The American Insurance Association (AIA) on Tuesday said that it has a full agenda for the upcoming National Association of Insurance Commissioners’ (NAIC) Winter Meeting.
Issues of concern to AIA include the NAIC’s draft “broker compensation” model law language, a proposal to incorporate parts of the Sarbanes-Oxley securities law into insurance statutory financial reporting, and a report regarding large deductible workers’ compensation policies.
Draft “Broker Compensation” Model Law Language
“AIA is reviewing the recently released NAIC staff draft ‘broker compensation’ model law language in detail. We believe that any new legal standards dealing with disclosure of compensation in brokerage transactions must take into account the following principles: compensation transparency, regulatory clarity, jurisdictional consistency, and business flexibility,” said Craig Berrington, AIA general counsel.
“While the latest staff draft appears to be an improvement compared to other proposals, it still requires some clarification and tightening, so that it accurately reflects the transaction-focused, broker-only orientation that commissioner members of the Task Force on this matter have described as their goal,” Berrington explained.
“AIA remains committed to working with the state regulators to ensure the adoption of appropriate new safeguards against illegal activities, while preserving the many valuable aspects of the independent agent/broker distribution system,” he said.
Berrington will testify more specifically about the draft at the NAIC’s Dec. 4 hearing in New Orleans.
Sarbanes-Oxley Act – Model Audit Rule
The NAIC has been proceeding with several projects designed to incorporate parts of the Sarbanes-Oxley Act of 2002, a federal securities law, into insurance statutory financial reporting. The largest project would amend the model audit rule to include many of the Sarbanes-Oxley provisions. The model audit rule governs the relationship between auditor and insurer, and specifies their reporting responsibilities in preparing the financial statements that must accompany the annual statement.
“AIA is opposed to the current draft of this proposal because it attempts to impose the public company model onto all insurance companies, without due regard for the variety of business structures currently in use throughout the industry,” said Phillip Carson, AIA senior counsel.
“If the NAIC pursues the current proposal, AIA has stated that it must provide a total carve-out for public companies because they are already subject to the federal Sarbanes-Oxley law.
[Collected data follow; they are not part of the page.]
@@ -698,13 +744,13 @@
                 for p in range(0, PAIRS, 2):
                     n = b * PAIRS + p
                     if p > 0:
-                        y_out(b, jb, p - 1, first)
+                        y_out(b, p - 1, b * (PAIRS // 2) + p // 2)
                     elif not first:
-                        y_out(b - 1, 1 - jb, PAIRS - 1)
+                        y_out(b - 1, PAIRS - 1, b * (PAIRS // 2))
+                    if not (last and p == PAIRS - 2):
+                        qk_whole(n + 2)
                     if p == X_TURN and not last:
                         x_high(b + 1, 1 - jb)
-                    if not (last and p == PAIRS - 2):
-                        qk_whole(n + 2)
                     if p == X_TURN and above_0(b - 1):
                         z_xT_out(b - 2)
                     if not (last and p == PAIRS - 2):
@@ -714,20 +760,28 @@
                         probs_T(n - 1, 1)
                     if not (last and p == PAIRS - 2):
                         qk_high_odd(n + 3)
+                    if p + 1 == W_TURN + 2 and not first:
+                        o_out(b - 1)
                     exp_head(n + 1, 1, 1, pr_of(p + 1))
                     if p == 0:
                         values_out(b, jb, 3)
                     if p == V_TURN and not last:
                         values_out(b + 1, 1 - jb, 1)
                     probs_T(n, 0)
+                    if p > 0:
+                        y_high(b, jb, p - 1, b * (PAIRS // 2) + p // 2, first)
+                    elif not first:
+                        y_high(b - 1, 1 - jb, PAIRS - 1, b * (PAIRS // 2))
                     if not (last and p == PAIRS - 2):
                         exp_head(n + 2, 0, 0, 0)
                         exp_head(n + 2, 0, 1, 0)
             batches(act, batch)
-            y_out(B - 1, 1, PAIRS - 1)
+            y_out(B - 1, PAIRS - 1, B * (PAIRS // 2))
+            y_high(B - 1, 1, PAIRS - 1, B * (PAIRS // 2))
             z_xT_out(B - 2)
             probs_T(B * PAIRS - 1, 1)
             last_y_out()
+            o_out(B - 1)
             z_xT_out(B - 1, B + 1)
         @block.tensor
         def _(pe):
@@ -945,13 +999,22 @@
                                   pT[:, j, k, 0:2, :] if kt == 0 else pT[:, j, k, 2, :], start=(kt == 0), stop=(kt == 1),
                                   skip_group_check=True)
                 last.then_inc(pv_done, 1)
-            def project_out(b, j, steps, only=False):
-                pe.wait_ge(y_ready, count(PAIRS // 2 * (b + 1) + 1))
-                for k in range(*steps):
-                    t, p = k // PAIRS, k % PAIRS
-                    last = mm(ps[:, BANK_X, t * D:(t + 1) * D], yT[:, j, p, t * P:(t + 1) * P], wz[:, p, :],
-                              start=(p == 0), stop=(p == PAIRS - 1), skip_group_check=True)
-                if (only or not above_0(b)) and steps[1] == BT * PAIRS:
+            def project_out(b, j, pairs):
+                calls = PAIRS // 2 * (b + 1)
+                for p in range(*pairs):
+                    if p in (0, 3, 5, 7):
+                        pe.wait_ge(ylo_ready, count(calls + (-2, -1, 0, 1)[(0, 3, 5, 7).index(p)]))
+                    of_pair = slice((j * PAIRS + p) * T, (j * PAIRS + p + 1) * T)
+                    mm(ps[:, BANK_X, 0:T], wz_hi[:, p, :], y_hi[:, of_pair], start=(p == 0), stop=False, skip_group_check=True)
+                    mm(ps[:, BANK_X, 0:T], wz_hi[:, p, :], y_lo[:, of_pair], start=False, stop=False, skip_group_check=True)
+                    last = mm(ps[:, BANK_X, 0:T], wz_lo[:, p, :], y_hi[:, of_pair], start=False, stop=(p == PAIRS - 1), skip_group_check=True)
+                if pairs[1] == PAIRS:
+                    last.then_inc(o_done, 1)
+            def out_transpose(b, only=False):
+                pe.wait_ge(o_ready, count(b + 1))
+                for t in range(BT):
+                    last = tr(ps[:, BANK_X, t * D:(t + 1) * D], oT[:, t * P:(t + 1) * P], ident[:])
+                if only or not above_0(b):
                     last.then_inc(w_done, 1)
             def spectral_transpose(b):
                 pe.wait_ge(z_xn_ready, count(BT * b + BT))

In addition, any independence or internal control reporting requirements should be applied at the entity level at which controls are imposed. And finally, no amendments to the model audit rule should be implemented until appropriate guidance is in place,” stated Carson.
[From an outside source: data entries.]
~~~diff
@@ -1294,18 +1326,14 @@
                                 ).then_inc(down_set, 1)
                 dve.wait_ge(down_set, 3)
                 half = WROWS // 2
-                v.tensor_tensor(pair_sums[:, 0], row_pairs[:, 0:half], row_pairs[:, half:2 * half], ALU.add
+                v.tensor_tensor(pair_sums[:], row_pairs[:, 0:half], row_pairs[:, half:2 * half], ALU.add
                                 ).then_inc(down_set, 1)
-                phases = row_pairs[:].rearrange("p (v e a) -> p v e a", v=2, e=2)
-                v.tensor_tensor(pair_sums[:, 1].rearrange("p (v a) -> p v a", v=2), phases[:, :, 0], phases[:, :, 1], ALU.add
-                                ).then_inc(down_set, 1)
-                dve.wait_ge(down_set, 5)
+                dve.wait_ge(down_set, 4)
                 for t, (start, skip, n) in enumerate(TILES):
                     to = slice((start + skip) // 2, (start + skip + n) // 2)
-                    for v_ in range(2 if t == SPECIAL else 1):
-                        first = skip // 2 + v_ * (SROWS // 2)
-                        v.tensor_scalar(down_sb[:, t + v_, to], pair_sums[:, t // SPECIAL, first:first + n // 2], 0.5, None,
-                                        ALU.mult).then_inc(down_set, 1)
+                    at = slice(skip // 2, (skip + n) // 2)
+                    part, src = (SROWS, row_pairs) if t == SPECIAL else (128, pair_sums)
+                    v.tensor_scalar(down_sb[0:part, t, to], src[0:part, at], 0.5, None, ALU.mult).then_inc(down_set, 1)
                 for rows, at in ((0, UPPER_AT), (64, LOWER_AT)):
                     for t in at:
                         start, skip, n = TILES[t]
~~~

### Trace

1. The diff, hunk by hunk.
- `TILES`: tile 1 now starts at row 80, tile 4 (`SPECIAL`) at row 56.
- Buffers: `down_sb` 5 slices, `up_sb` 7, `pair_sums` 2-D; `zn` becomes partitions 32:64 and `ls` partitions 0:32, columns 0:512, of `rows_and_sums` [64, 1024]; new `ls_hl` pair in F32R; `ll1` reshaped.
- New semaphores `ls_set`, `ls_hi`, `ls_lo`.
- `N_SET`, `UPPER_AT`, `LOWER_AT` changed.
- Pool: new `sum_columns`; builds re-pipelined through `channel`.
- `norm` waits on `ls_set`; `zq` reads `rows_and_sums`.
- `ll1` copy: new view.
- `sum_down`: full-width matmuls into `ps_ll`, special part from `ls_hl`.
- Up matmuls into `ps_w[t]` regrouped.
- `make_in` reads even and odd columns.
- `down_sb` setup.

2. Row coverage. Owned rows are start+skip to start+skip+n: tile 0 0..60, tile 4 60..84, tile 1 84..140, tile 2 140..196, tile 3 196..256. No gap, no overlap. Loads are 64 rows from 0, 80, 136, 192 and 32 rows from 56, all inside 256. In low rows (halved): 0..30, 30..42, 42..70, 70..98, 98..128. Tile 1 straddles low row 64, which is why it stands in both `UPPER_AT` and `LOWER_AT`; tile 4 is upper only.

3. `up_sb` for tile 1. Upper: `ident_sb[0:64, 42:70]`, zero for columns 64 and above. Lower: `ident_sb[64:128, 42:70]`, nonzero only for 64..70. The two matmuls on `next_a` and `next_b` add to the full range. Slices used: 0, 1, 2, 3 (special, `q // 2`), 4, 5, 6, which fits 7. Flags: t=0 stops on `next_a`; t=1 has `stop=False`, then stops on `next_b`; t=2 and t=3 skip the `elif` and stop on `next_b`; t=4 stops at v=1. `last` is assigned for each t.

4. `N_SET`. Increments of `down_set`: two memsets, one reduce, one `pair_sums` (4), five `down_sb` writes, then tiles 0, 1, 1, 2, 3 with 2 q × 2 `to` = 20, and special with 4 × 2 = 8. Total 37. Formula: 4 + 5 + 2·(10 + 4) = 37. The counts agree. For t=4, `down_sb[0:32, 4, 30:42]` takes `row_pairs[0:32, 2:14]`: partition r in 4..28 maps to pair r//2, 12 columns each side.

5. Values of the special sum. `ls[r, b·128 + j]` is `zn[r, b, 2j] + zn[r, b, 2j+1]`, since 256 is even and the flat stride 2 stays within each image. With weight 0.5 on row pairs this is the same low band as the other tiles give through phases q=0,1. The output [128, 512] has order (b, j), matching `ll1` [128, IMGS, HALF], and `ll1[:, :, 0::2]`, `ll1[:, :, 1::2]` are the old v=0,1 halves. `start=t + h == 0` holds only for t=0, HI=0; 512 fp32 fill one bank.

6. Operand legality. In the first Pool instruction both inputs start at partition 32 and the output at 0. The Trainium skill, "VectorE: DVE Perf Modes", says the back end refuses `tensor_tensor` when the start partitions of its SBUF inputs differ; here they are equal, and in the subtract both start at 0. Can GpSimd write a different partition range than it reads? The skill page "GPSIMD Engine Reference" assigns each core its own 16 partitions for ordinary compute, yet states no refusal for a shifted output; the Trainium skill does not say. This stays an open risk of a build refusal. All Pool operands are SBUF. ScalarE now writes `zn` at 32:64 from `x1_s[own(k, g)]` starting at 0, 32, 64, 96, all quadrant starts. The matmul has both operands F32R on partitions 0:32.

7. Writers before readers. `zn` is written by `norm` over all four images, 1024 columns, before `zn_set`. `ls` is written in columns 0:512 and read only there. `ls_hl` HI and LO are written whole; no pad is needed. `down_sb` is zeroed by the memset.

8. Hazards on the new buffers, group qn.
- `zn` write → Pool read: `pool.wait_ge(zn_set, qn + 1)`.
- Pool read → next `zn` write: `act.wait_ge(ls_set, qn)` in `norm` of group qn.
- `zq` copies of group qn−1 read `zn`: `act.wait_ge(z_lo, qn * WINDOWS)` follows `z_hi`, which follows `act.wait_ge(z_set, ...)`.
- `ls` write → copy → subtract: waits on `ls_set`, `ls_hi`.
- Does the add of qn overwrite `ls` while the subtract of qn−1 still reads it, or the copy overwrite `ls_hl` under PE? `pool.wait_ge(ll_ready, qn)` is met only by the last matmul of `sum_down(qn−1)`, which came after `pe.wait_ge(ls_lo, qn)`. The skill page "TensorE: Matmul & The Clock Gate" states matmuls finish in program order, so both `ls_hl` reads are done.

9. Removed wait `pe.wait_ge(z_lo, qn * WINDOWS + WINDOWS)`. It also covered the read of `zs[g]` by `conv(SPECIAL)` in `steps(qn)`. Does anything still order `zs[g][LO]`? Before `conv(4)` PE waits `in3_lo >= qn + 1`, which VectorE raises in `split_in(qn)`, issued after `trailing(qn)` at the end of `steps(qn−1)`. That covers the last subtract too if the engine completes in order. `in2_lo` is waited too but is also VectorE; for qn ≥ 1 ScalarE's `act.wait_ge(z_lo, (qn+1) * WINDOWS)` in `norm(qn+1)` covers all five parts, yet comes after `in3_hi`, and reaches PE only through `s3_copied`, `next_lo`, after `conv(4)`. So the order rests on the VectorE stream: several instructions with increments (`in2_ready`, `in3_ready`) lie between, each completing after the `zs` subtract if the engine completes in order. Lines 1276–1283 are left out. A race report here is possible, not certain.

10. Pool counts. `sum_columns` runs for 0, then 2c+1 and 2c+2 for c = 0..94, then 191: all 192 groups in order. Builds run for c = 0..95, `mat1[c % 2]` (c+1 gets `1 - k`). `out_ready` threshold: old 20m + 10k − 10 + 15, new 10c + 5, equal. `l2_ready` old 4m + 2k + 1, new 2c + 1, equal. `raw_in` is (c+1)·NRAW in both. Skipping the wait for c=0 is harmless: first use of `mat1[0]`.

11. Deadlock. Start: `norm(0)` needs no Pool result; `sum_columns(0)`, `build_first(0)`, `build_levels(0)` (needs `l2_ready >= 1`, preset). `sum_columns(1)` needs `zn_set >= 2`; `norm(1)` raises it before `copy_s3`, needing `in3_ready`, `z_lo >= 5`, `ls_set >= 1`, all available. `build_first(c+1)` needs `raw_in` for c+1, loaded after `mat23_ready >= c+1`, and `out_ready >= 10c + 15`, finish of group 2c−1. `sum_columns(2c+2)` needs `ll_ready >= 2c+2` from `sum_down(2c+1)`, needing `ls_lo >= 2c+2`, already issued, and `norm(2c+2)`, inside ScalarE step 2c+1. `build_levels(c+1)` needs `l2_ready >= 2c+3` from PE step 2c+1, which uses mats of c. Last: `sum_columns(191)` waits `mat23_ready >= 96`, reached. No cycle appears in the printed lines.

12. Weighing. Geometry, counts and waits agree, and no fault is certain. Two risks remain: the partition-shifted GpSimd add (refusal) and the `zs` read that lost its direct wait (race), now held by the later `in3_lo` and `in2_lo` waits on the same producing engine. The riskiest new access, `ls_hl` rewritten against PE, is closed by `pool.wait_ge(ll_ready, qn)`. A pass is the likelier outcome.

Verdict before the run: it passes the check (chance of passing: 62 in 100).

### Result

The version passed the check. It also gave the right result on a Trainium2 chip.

The NAIC/AICPA Working Group will receive reports on the progress of its Sarbanes-Oxley subgroup during the NAIC’s upcoming meeting in December.
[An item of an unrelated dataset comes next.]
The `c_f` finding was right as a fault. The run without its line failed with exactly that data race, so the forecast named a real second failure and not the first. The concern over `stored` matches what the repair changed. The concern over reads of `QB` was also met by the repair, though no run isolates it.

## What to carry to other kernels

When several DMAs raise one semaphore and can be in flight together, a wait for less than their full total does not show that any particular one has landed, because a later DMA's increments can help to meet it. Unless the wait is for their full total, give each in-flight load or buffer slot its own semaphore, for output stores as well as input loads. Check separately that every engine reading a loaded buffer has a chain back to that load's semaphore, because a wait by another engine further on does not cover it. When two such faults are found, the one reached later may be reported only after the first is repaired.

Workers’ Compensation Large Deductibles
The NAIC/IAIABC Joint Working Group has produced a draft report intended to examine problems in the administration of the benefit delivery system and the insurance mechanism that are caused or magnified by large deductible workers’ compensation policies.
“The Joint Working Group should be commended for conducting a serious review of potential ramifications of large deductibles on workers’ compensation practices. However, the weakness in the report remains that it began (and ended) with an untested assumption: that large deductible policies are the genesis of a variety of problems – and that these problems stem from the inherent nature of large deductibles,” explained Bruce Wood, AIA assistant general counsel.
“AIA believes that no state should take action in response to the recommendations in this report unless and until there is a thorough record developed to substantiate the recommendations,” Wood said.
“In addition to no state taking action, AIA also believes that neither the IAIABC nor the NAIC should take definitive action in response to the recommendations in this report until and unless there is a record developed that clearly substantiates the foundation for the recommendations,” Wood reiterated.
“This means the Joint Working Group should conduct an extensive factual review of the potential problems cited in the report, to verify the existence and systemic nature of those problems. Only with this record can recommendations be formulated with the assurance that their implementation will address a real and not just a perceived problem,” said Wood.
The current draft of the report (Aug. 8, 2004) was approved by the Joint Working Group at the IAIABC Annual Meeting. This draft is scheduled to be approved by the NAIC’s Workers’ Compensation Task Force during the NAIC’s Winter Meeting in New Orleans.